Four major design considerations in secure boot for IoT applications

Secure boot, the first line of defense against security breaches in embedded systems, verifies the pre-boot authentication of system firmware using a root-of-trust service and thus safeguards code and data to prevent malicious activities. It’s a critical security measure to protect connected devices like the Internet of Things (IoT) endpoints because most security breaches such as hacking and reverse engineering start with code boot.

Secure boot, the very first code that MCUs execute after the power-up or hard reset, even before the BIOS and OS run, verifies the software authenticity by showing the exact same image of the original firmware.

Figure 1: This is how secure boot works on the OEM side of connected designs in embedded systems such as smart meters, factory and building automation, and smart locks. Image: Microchip

Figure 2: This is how secure boot looks like after the system is deployed with a security-centric MCU that compares digest and verifies sign.
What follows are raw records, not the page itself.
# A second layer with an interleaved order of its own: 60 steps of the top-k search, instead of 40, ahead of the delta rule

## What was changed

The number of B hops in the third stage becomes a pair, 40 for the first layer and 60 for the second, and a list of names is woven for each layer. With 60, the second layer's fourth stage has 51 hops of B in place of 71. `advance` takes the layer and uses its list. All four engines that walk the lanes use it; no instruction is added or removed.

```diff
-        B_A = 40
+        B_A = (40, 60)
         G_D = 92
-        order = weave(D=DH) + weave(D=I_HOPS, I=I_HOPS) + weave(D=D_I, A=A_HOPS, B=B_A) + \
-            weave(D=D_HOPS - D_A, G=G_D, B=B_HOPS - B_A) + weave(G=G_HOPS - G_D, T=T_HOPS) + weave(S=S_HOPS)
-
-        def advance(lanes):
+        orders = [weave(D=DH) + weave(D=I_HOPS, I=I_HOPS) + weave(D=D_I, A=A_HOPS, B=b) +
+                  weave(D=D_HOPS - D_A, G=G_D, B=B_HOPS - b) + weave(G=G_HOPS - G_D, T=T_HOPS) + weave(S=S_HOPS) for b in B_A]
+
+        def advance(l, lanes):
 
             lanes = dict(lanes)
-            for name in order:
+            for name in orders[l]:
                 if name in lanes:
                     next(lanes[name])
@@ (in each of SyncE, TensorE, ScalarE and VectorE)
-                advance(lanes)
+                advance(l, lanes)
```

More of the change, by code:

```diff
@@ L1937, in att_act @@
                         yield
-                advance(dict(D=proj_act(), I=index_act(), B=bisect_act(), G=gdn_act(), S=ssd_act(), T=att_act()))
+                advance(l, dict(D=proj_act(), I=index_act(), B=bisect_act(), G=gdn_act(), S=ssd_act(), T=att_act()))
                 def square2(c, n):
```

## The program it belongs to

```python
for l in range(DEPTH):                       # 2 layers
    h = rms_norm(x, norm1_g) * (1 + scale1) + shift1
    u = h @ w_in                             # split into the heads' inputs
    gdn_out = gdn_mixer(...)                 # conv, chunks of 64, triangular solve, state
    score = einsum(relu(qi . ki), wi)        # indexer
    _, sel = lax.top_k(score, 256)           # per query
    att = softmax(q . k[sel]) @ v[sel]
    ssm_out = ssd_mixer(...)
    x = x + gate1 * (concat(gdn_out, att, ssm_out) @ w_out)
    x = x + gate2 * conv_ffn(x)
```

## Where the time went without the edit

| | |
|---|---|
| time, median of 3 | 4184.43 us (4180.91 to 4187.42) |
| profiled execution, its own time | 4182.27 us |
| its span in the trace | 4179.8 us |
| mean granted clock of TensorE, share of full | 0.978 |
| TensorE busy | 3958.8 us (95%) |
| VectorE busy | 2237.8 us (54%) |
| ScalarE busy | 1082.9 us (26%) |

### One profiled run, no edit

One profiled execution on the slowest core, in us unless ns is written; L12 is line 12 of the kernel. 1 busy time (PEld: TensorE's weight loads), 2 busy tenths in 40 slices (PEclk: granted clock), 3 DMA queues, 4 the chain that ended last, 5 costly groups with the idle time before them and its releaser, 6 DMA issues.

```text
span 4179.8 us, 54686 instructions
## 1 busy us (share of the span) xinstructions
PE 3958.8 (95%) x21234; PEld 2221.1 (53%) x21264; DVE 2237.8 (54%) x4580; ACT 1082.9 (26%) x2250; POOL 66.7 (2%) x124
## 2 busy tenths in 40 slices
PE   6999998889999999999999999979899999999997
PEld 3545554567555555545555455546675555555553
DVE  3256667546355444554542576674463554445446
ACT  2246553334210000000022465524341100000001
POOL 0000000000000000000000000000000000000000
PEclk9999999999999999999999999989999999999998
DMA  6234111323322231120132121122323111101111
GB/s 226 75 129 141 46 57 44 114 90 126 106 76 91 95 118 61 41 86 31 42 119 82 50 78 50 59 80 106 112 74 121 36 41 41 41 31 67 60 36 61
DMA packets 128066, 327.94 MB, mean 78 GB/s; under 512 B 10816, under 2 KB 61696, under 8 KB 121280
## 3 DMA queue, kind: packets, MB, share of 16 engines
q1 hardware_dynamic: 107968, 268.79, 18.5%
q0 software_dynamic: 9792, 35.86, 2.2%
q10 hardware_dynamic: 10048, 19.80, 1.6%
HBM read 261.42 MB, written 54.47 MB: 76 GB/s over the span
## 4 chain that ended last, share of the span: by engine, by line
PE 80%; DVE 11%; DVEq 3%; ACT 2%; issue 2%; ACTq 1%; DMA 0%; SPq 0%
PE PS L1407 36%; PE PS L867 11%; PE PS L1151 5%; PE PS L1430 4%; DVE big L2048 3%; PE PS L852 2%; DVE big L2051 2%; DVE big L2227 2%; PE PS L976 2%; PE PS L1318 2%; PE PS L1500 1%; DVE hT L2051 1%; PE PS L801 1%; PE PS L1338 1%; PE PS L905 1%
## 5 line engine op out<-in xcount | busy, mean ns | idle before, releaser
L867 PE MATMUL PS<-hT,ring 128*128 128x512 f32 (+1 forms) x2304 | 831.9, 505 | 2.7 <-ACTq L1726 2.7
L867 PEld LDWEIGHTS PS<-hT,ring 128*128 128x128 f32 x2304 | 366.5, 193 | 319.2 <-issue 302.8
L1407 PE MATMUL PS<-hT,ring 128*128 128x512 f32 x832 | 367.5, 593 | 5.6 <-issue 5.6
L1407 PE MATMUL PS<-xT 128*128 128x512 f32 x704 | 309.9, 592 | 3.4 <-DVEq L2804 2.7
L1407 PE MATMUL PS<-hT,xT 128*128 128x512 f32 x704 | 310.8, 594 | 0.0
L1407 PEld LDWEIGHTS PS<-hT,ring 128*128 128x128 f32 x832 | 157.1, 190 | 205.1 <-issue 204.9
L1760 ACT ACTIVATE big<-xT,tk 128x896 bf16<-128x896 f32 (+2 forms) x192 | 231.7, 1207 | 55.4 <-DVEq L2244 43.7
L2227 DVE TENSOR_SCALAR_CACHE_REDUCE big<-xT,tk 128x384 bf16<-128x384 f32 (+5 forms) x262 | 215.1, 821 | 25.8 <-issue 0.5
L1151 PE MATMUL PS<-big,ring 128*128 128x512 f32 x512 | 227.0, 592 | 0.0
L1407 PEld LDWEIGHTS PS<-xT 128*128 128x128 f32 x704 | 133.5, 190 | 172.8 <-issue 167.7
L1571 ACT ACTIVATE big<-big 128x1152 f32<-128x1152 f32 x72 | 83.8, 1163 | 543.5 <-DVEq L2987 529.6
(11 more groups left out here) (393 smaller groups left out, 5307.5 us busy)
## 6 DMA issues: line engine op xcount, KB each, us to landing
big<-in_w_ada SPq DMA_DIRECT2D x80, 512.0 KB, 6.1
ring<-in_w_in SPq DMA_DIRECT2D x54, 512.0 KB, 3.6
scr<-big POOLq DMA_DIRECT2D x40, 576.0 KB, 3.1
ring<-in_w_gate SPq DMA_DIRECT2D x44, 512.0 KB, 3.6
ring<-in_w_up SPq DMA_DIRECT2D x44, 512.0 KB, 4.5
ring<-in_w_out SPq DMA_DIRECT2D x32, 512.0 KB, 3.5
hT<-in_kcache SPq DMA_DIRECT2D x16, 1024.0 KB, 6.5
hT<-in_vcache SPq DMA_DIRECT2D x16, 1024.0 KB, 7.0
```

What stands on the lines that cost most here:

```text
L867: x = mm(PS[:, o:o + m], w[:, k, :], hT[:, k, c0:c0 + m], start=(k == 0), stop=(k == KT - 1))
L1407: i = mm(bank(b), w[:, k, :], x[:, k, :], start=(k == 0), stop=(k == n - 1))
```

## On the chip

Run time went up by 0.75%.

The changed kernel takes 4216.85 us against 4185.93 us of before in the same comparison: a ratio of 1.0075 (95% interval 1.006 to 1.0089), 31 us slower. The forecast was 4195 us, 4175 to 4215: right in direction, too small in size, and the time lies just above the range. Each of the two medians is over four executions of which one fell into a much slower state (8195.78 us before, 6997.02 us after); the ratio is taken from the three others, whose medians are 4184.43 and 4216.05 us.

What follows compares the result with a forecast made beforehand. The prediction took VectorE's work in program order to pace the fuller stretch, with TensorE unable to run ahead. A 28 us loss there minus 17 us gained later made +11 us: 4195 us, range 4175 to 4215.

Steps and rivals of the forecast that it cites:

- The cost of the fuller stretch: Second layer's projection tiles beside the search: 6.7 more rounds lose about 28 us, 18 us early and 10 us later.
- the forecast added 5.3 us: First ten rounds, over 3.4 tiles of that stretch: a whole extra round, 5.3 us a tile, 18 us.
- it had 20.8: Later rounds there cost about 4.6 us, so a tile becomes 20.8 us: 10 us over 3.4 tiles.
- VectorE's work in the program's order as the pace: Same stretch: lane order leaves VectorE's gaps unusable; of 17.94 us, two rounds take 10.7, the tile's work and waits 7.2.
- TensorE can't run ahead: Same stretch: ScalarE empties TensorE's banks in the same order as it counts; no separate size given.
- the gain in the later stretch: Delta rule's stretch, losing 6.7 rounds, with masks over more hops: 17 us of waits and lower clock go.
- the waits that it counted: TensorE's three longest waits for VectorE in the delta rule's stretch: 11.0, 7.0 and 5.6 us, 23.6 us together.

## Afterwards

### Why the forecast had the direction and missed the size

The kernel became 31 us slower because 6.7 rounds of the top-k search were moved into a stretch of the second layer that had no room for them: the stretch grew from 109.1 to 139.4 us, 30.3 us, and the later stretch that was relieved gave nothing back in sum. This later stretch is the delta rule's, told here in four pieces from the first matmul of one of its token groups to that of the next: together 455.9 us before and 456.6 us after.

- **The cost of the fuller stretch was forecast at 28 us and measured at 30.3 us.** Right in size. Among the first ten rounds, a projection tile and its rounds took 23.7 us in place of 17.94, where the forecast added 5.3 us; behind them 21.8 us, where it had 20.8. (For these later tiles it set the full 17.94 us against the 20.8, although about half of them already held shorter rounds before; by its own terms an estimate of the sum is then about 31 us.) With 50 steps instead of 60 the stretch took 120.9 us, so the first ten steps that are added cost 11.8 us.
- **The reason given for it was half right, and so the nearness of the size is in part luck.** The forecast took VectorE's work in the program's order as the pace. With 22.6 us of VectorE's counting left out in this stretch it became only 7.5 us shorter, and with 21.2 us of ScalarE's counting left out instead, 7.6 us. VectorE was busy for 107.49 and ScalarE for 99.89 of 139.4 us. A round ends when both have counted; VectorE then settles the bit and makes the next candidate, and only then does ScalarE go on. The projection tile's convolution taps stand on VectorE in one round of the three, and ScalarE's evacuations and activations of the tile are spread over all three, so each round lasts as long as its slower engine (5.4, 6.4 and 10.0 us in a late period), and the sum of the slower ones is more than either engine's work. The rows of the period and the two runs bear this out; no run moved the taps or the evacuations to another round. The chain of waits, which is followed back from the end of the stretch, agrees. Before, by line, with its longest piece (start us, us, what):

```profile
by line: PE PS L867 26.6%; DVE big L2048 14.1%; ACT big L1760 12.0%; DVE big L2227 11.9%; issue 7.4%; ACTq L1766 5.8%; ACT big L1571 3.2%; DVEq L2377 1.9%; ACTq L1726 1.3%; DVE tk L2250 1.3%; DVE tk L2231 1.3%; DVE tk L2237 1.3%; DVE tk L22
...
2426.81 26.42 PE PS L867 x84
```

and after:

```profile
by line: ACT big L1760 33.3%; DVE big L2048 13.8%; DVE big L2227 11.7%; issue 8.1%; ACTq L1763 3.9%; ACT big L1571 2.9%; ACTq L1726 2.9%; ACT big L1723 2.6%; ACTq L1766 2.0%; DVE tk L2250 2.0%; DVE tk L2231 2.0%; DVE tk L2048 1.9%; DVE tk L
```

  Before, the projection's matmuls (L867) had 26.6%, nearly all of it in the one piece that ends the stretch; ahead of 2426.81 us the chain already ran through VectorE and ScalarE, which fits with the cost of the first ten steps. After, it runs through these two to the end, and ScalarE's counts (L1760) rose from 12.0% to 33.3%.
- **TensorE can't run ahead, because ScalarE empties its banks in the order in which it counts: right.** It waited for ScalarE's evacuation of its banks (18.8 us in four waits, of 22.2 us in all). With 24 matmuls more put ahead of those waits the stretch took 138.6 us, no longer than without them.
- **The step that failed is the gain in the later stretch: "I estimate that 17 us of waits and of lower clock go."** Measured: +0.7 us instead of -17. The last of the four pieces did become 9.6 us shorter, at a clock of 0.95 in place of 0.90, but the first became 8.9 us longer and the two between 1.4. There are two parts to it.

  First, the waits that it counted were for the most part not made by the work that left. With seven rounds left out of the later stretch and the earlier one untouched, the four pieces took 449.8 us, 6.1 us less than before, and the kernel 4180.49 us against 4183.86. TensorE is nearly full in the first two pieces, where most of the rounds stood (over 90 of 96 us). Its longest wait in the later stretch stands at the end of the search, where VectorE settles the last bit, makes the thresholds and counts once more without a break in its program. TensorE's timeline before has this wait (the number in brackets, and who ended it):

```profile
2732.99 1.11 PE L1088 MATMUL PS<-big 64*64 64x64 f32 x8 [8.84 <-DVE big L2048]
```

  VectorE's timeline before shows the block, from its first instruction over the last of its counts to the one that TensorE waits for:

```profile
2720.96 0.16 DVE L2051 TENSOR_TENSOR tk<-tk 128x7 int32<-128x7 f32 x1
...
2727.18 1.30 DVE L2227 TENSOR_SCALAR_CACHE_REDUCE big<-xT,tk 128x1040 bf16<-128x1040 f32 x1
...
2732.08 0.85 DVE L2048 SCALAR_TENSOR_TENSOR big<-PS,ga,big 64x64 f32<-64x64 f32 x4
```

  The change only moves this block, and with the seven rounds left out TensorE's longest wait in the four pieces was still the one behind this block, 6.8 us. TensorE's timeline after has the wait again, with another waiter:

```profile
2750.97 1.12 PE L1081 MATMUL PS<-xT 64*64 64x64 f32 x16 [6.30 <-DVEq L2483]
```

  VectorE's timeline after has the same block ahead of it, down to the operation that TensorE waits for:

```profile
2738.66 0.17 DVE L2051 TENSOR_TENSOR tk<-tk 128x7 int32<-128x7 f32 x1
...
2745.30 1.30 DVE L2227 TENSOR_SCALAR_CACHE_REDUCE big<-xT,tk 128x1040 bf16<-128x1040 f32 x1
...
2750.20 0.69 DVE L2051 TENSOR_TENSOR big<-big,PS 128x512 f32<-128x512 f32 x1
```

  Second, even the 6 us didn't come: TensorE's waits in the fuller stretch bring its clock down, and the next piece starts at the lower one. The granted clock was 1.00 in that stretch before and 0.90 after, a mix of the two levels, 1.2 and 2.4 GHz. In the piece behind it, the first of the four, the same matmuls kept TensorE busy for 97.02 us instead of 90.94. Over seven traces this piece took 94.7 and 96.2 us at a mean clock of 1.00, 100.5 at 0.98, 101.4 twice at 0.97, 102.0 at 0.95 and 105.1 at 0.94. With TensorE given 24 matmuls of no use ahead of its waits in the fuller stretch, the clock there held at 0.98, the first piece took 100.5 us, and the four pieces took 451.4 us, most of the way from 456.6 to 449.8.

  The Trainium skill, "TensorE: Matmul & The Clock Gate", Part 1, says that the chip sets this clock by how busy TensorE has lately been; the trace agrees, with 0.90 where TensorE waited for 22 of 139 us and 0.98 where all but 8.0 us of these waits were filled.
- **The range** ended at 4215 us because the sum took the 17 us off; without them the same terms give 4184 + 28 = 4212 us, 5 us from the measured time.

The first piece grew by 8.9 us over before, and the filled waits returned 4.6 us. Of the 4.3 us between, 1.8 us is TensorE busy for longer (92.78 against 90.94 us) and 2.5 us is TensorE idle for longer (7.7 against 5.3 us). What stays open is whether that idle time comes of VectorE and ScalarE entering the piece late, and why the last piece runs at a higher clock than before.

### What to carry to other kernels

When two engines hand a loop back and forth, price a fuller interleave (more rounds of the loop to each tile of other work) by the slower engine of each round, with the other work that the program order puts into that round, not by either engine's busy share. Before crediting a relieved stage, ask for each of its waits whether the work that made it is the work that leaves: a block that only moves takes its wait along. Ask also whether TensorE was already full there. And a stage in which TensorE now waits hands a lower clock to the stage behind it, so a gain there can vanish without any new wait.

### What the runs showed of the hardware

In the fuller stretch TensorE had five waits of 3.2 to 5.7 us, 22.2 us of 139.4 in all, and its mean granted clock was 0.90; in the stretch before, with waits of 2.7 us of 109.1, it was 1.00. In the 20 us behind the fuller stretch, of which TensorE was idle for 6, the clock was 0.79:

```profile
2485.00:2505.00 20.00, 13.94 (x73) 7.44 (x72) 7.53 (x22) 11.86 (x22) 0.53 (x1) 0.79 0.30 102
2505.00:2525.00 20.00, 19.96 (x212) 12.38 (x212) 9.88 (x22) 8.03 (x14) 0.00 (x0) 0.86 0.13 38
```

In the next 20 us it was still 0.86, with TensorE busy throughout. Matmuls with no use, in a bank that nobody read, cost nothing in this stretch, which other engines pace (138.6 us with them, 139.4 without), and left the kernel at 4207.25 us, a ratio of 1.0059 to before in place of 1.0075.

Image: Microchip

Below are four basic design considerations that embedded engineers may contemplate to build an efficient secure boot mechanism and make sure that the boot code hasn’t been compromised.

Coding best practices

For a start, application code, developed either by in-house designers or third-party vendors, should follow the embedded security policies to ensure that only approved firmware is used. And that the application code is signed and verified before execution.

Security MCUs

Embedded designers develop a secure bootloader and application code to ensure that the application is signed and verified before the execution. However, a connected design’s identity, signed certificates, and security keys are not protected in common MCUs.

Figure 3: Here is a step-by-step view (bottom) of how a security MCU validates the authenticity and integrity of an embedded design before code execution to ensure that invalid and malicious code cannot be run. Image: Microchip

A secure MCU (Figure 3) with the hardware root of trust features an isolated security enclave for key storage, and that facilitates authentication to safeguard the secure boot operations. It ensures that a system-critical command is from a known source, and it has the authorization to make the given change.

Boot speed

The security-centric MCUs, offering hardware cryptographic cipher suites, also reduce the compute overhead compared to software-based solutions. They can run secure boot quickly and at lower cost and power consumption as compared to software solutions. The software-based solutions running hash algorithms are usually more time-consuming.

Firmware updates

The combination of secure boot and secure firmware updates adds a new dimension to the security feature set of MCUs. An MCU equipped with a security feature set can also verify that the firmware update hasn’t been corrupted and that it comes from a trusted source.

Additionally, it creates multiple layers of security in embedded designs and thus lowers the risk of security breaches. It’s worth mentioning here that some secure boot mechanisms, such as the ones that lock flash memory or use one-time programmable (OTP) memory, can also close the door for engineering updates in the future.